Prof. Tseng and his international collaborators systematically investigated the fundamental causes for the model biases which may have a big impact on the simulation of the tropical ocean current. They identified the model biases come mainly from the direct wind forcing used in the CORE-II experiments. The biases may arise from the standard procedure in correcting the wind products using the QuikSCAT satellite winds. Particularly, the effect of the ocean currents on the calculation of momentum flux may be accounted twice during the correction procedure. This work provides important clues to correct the common biases of the climate and ocean models. It is expected to effectively improve the simulation of the tropical upper circulation in the stand-alone ocean models and reduce the impact of model deviation on climate simulation and prediction. This importance has been noted in phys.org (see https://phys.org/news/2019-03-scientists-reveal-pacific-north-equatorial.html#jCp). Further information about the associated dynamics and details can be found in Prof. Tseng’s recent paper published in the J. Adv. Model. Earth Sy. (Sun et al., 2019).

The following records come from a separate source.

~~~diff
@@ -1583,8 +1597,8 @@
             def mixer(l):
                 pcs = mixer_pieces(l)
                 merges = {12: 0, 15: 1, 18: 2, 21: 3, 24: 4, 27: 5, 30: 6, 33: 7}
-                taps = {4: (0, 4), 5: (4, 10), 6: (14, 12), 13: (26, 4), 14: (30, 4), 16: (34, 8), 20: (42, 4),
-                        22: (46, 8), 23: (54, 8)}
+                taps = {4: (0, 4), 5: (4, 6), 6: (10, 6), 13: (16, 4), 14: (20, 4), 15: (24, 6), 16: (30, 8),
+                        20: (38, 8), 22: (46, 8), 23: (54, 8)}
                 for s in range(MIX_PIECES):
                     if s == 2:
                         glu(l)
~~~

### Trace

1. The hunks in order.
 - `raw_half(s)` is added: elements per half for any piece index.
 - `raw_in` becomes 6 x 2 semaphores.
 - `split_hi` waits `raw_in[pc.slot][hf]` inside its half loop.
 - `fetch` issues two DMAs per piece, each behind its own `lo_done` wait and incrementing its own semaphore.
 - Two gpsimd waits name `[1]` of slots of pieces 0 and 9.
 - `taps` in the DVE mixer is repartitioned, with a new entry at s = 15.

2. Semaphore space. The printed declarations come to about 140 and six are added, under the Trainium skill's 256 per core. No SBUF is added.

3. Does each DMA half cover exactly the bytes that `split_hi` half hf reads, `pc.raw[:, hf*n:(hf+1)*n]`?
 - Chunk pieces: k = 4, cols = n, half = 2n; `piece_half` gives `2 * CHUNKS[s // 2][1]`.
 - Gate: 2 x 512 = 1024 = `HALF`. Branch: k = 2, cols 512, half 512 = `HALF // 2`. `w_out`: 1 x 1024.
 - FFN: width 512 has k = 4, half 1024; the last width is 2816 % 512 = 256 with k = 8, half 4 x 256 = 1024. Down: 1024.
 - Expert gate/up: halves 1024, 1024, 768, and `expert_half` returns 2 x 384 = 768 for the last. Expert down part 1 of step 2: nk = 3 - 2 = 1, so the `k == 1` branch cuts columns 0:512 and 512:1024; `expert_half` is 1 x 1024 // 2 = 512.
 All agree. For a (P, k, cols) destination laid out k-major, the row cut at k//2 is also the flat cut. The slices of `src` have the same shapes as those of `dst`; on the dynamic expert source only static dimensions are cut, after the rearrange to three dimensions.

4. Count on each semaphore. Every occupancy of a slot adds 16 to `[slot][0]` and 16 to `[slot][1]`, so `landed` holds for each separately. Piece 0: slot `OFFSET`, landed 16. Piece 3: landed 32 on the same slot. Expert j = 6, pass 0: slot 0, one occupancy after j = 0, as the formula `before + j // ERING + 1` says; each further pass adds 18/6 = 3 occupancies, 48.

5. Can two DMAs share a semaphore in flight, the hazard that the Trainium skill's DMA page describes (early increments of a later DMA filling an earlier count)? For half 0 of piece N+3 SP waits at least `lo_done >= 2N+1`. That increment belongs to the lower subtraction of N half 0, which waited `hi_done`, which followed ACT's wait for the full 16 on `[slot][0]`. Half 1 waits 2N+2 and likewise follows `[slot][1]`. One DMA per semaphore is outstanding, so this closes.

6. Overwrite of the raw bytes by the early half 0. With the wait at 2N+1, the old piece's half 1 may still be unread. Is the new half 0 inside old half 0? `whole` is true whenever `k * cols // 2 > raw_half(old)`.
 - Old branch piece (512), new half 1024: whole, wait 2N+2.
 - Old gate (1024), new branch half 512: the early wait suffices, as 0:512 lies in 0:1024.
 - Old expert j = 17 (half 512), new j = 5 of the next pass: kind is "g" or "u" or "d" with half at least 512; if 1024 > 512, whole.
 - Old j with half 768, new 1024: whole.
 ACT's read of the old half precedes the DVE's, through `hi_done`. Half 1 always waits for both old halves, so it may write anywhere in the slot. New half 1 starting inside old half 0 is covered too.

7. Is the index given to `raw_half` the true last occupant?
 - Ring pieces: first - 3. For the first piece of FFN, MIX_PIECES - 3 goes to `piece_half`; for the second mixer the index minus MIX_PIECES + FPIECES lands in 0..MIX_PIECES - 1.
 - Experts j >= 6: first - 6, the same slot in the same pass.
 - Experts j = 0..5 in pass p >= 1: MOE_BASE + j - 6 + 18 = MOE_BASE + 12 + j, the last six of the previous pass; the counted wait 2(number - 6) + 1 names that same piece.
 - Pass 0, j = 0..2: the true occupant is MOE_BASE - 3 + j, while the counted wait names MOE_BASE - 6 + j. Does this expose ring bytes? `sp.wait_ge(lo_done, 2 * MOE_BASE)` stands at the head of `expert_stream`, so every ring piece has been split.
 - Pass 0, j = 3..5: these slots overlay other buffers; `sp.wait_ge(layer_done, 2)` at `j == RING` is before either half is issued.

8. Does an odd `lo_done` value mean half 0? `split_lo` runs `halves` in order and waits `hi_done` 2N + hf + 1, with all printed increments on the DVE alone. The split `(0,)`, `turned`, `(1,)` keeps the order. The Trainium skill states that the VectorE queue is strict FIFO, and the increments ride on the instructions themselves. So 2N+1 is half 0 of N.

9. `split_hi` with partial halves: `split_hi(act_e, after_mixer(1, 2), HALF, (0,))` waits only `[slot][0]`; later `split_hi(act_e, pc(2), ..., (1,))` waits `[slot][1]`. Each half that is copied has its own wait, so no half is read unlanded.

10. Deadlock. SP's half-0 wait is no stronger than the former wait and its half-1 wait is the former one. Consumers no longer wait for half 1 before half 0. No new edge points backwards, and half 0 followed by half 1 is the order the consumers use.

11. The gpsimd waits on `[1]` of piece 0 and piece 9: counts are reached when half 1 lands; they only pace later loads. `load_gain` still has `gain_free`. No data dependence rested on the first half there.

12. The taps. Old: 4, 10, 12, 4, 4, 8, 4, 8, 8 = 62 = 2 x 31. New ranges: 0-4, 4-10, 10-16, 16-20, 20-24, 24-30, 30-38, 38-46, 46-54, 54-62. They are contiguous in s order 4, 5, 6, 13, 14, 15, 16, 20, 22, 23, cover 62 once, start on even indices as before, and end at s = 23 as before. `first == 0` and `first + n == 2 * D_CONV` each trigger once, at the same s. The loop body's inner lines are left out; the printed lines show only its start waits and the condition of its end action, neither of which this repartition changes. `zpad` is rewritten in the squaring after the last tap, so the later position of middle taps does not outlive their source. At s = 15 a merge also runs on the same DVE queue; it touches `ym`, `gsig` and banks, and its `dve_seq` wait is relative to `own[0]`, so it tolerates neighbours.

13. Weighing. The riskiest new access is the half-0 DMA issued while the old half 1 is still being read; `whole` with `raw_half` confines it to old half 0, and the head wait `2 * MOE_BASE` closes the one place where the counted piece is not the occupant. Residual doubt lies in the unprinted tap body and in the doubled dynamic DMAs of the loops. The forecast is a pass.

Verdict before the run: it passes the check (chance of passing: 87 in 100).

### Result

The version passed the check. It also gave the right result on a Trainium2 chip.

Sun, Z., Liu*, H., Lin, P., Tseng*, Y.H., Small, J. and Bryan, F. (2019), “The modeling of the north equatorial countercurrent in the Community Earth System Model and its oceanic component,” J. Adv. Model. Earth Sy., 11, 531-544.

The upper 400 m vertically integrated zonal currents (Units: m2s-1) for (a) POP with CORE-II forcing, and (b) CESM in the equatorial Pacific. (c) The upper 400 m vertically integrated zonal current difference between CESM and POP. (d) The volume transports of NECC (Unit: Sv), which are defined as the meridionally integrated eastward transport between 3°N-10°N, for POP forced with CORE-II (red solid), CESM (blue solid) and Johnson et al. (2002) observation (black dots). The transports of the NECC masked by the observational sampling are also computed for both POP (red dash) and CESM (blue dash), donated as POP-J and CESM-J.